I’m probably not the only one. The thing to remember as you approach Mount Wallace is that as a genius, he’s not an easy, breezy walk on a well-marked trail. Reading Wallace, whether his 1,100-page masterpiece, Infinite Jest, or any of his less ambitious books, requires commitment. You have to be willing to submerge yourself into his world, his way of constructing sentences and stories, his syntax, even his words.

Reading Wallace, in other words, is less like the date-and-a-movie-and-maybe-some-hanky-panky that most writers, even literary ones, promise, and more like a marriage. It’s a long slog and what you get out of it is dependent on what you put into it. But it may be worth it if you persevere– or so the acolytes promise.

How difficult this can be was illustrated by some wiseacre who posted the opening passage of Infinite Jest as an unknown work in progress on Yahoo Answers and asked people to tell what they thought. No surprise: It was blasted for “rambling descriptions,” “no discernible voice/tone” and other sins against clean writing. MobyLives has a perceptive take on how this nasty joke, intended to show Yahoo Answer’s responders as stupid, is unfair.

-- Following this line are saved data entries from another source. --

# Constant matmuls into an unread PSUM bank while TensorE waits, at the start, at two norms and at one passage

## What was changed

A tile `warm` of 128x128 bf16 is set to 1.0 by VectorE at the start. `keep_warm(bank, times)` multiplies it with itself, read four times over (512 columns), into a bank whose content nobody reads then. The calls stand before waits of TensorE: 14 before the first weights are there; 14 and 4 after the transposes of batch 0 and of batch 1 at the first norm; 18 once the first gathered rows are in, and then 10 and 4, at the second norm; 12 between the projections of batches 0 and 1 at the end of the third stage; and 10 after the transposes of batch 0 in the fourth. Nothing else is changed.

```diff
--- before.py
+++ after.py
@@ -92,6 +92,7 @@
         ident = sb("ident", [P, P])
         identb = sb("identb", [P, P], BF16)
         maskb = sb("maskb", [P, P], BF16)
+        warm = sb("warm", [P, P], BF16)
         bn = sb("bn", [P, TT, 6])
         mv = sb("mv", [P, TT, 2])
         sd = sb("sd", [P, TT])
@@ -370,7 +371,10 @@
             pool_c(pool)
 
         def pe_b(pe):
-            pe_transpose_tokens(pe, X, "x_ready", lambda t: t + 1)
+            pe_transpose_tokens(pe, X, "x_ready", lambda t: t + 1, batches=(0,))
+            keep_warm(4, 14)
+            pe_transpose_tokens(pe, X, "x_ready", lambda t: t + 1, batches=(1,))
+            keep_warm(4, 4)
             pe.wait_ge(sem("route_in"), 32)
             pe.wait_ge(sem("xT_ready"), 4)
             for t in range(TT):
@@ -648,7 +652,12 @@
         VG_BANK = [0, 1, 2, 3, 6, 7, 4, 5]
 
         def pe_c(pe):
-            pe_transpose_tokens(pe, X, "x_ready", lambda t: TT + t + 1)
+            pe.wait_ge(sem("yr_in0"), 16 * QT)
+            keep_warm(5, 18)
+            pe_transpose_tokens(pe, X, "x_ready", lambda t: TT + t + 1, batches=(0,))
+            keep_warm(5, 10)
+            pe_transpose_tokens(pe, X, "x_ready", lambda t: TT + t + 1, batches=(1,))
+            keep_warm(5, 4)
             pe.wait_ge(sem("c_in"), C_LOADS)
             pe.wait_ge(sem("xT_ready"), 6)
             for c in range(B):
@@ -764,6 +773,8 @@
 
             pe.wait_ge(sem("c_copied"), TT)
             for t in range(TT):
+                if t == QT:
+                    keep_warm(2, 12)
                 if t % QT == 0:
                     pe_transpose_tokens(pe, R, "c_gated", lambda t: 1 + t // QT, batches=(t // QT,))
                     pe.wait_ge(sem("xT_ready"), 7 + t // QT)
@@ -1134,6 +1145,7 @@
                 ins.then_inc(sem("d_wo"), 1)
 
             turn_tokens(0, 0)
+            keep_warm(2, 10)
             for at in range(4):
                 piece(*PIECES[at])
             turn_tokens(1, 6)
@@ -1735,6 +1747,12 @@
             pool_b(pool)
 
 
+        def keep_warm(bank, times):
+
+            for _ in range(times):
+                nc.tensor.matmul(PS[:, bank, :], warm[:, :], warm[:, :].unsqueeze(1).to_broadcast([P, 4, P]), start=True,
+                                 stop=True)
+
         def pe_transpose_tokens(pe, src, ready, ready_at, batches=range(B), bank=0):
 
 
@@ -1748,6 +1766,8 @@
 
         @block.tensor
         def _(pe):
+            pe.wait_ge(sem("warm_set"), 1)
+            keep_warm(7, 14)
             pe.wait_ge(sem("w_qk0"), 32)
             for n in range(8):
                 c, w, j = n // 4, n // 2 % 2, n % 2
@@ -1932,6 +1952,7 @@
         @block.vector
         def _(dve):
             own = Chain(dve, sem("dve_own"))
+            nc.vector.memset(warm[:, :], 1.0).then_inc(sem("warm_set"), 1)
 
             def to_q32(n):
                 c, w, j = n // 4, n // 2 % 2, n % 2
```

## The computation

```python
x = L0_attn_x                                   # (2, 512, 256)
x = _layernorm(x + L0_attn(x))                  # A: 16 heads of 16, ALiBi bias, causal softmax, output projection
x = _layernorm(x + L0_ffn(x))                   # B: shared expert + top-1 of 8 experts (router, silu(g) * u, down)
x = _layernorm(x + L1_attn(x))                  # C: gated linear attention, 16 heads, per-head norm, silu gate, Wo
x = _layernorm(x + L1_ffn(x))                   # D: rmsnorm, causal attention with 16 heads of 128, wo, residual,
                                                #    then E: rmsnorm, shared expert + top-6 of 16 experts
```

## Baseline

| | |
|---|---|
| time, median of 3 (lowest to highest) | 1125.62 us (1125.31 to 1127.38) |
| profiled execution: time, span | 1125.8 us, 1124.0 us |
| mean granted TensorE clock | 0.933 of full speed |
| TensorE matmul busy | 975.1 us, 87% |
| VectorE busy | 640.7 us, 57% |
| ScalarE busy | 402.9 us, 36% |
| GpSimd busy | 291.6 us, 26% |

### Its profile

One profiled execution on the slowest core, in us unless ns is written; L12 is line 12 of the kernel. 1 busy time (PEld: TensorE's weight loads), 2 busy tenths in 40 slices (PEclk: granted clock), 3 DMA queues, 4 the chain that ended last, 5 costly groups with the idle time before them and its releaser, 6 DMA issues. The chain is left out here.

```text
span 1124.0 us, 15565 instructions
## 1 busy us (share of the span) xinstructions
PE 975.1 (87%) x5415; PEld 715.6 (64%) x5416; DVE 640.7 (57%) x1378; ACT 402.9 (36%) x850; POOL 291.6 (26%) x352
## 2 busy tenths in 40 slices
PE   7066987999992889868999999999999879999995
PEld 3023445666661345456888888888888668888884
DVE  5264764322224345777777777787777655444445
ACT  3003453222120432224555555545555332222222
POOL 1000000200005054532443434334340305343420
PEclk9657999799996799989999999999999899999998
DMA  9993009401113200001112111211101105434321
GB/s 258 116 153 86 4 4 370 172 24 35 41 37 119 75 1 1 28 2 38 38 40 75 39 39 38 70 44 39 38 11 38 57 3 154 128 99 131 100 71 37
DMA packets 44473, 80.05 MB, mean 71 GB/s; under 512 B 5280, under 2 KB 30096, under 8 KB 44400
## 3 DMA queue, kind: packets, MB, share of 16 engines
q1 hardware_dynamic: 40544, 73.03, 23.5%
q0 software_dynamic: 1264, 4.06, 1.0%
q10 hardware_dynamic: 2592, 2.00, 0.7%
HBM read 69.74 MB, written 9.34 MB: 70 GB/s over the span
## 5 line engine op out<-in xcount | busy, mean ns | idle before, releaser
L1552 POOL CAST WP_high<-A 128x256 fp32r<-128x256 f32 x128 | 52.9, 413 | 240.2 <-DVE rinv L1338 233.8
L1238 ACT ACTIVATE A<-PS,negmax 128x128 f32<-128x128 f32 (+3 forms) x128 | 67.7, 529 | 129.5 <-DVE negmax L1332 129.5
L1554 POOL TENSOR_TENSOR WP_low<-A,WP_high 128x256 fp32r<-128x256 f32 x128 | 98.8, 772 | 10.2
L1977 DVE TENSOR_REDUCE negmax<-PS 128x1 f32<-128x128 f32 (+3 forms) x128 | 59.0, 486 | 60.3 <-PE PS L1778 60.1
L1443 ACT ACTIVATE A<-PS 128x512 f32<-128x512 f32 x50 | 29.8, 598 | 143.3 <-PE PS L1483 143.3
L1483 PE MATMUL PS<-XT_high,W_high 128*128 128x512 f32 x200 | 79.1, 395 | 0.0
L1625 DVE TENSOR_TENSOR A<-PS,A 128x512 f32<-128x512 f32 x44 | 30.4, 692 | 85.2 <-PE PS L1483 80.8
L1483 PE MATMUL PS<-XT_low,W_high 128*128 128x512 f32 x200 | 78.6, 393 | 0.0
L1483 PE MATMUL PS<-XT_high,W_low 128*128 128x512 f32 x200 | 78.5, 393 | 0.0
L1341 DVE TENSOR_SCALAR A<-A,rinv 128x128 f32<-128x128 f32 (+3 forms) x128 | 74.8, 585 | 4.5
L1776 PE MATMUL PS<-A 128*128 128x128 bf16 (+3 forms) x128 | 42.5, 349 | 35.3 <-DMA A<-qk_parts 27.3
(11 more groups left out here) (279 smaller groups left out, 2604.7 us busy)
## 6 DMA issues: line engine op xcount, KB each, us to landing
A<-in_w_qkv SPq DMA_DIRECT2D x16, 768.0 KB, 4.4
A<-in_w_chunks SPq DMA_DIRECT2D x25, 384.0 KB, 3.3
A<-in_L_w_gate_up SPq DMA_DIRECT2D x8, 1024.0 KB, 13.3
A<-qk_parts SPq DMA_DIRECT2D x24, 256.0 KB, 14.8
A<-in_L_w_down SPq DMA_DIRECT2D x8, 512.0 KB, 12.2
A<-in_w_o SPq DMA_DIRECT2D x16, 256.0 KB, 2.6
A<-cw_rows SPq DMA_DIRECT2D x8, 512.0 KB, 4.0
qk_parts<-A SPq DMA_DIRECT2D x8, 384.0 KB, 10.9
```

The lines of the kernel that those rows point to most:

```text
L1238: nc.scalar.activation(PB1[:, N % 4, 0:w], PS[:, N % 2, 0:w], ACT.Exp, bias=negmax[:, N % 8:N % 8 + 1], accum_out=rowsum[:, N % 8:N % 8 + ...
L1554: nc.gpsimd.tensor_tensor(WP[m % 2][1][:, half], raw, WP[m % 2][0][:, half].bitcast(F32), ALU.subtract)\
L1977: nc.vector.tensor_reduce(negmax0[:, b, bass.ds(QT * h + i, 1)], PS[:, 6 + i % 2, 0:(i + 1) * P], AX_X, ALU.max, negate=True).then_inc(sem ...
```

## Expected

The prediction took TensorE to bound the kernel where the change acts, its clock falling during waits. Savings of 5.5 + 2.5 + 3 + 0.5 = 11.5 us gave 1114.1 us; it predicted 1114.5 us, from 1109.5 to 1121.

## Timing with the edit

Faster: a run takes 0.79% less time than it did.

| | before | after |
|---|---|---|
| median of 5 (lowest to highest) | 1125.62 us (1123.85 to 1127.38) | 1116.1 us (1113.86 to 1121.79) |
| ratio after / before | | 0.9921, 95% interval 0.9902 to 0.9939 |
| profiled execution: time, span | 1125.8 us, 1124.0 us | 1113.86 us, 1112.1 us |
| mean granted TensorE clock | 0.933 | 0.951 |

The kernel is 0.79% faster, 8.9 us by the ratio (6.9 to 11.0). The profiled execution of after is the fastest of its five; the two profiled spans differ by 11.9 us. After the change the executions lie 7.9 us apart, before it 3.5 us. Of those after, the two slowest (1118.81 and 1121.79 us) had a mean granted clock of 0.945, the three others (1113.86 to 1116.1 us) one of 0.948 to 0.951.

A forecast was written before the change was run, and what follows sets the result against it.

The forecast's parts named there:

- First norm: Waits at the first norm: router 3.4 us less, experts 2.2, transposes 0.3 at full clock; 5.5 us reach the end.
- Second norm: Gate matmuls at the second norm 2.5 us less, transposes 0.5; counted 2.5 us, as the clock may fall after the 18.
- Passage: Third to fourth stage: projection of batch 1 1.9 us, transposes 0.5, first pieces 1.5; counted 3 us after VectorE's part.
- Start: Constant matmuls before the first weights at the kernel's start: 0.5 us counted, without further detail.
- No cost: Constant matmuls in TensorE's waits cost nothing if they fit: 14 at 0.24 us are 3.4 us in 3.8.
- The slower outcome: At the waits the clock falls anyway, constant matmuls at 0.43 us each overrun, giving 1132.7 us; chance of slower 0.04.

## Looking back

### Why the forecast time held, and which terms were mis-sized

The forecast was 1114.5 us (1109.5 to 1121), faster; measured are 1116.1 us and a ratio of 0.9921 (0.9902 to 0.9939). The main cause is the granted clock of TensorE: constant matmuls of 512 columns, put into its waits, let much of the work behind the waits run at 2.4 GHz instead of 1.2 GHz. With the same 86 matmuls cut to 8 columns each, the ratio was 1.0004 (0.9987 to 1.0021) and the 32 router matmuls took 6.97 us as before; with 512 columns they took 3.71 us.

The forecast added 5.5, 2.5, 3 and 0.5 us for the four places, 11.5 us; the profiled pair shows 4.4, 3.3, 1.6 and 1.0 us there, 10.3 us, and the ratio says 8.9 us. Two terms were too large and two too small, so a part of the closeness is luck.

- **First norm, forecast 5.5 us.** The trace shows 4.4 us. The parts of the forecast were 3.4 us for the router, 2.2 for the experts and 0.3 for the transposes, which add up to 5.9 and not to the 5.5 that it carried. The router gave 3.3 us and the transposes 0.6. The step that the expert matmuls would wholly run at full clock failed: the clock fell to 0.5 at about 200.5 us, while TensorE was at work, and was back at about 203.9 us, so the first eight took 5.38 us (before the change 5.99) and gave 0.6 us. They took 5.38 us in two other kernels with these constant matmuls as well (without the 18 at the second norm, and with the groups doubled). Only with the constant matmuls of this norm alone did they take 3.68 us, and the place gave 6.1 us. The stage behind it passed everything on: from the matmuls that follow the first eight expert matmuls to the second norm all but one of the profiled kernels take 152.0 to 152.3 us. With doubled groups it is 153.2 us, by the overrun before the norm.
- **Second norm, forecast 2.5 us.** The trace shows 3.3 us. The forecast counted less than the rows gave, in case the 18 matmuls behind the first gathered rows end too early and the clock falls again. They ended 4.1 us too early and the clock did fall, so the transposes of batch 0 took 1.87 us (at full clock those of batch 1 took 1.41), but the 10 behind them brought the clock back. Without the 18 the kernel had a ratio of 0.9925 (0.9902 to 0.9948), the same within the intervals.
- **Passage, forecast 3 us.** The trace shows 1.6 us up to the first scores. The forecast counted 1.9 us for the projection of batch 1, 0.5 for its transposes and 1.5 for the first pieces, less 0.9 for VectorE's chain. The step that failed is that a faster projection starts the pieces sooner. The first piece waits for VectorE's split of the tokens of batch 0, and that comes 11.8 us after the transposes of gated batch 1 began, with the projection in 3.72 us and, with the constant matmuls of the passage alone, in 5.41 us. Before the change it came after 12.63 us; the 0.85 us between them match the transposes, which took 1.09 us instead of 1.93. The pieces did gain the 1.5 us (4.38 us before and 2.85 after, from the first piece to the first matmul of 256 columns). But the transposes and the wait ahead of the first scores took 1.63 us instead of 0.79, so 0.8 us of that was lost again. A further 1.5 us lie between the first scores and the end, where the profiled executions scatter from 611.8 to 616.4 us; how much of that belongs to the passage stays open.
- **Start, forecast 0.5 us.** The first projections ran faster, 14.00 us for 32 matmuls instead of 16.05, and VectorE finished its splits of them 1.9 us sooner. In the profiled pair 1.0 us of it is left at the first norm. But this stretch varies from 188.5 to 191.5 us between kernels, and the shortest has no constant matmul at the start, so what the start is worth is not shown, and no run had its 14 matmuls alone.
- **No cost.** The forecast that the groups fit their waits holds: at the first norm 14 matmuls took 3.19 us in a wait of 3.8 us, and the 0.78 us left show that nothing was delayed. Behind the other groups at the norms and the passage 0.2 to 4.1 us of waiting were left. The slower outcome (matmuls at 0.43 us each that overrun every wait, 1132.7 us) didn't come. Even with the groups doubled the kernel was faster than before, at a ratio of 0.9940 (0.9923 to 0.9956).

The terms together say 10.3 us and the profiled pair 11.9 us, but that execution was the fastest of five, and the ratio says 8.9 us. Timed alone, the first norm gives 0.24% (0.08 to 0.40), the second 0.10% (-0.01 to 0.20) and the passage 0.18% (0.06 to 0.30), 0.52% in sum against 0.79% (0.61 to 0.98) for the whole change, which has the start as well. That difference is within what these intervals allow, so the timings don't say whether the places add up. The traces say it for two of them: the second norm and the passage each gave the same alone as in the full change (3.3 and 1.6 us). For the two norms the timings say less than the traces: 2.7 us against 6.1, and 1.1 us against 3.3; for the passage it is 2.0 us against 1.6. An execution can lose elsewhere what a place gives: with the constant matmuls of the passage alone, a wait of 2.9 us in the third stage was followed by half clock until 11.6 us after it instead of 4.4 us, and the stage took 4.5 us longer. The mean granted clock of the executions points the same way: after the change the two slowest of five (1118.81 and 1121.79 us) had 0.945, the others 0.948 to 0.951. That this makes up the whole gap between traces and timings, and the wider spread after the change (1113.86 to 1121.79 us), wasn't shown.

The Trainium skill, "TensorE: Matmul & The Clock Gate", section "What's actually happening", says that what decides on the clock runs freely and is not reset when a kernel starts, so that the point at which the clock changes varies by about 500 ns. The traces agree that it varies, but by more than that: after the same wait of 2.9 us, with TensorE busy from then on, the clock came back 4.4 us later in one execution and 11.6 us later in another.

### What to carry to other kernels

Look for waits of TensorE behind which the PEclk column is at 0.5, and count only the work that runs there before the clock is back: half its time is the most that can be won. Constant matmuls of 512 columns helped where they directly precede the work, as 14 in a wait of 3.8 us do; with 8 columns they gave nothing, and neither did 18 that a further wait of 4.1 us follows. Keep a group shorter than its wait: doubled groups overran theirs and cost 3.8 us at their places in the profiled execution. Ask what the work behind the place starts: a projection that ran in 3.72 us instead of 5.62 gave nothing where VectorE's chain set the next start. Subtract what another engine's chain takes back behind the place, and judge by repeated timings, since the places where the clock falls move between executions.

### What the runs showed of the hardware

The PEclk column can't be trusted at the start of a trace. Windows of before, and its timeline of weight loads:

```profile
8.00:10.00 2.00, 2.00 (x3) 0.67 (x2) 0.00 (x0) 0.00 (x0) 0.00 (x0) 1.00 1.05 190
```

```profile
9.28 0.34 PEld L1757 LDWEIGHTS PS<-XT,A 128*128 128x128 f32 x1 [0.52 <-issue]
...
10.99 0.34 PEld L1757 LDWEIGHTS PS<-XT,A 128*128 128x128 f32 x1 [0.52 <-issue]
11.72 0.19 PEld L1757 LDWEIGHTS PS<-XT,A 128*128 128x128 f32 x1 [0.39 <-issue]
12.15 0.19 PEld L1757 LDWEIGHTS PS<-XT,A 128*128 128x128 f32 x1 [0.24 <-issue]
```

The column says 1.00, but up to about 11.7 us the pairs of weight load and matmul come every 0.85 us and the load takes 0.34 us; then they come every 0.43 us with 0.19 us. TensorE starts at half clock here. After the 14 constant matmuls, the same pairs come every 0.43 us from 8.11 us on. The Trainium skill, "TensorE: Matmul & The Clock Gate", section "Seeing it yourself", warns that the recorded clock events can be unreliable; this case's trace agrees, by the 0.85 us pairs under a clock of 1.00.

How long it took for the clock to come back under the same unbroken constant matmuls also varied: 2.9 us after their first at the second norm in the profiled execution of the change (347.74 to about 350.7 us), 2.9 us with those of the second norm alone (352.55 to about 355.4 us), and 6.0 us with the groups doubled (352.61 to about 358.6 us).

But still, that first page of Infinite Jest does not embrace the reader, at least not this reader. The writing is intentionally banal. Greater than usual concentration is required just to visualize the scene and the people in it. If you plan to tackle that book, or The Pale King, I say: Go with God. Report back when your mission of exploration is done.

3 Comments leave one →
  1. April 17, 2011 6:21 pm

    I met Wallace twice. We served together on a Los Angeles Bookfair Panel. I tried to engage him in conversation, but he wouldn’t engage. Maybe he thought I wanted something from him. No matter, I bought Infinite Jest and tried to read it, but couldn’t get past the first ten pages. I tried again after Wallace hung himself. I pushed myself, got 50 pages in. Still couldn’t. No matter how sad I feel about his manner of dying, I’m not reading Pale King.

  2. Chauncey Mabe permalink*
    April 17, 2011 9:59 pm

    Duff,

    Well, thanks for that. I don’t feel such a philistine now. I know Wallace’s case is complex, but I can’t help thinking he suffered as a writer for being told relentlessly how great he was. Many years as a literary journalist have led me to conclude that nothing is more dangerous to a writer than self-consciousness. And nothing breeds self-consciousness like praise, especially early praise. I suspect that Wallace labored under the ridiculous notion that everything he wrote had to be great, which is why he shied away from the novel after Infinite Jest, and why he set himself the ridiculous task of writing a novel about boredom. Yes, I know Beckett and a few others have tilled that barren soil and coaxed a green shoot here and there, but I say there’s enough boredom in life. I don’t really need it in my art.

    • Eileen permalink
      April 18, 2011 1:52 pm

      I couldn’t even finish his short story in the New Yorker. The one thing he wrote that I did read every word of and loved was “Consider the Lobster” in Gourmet mag.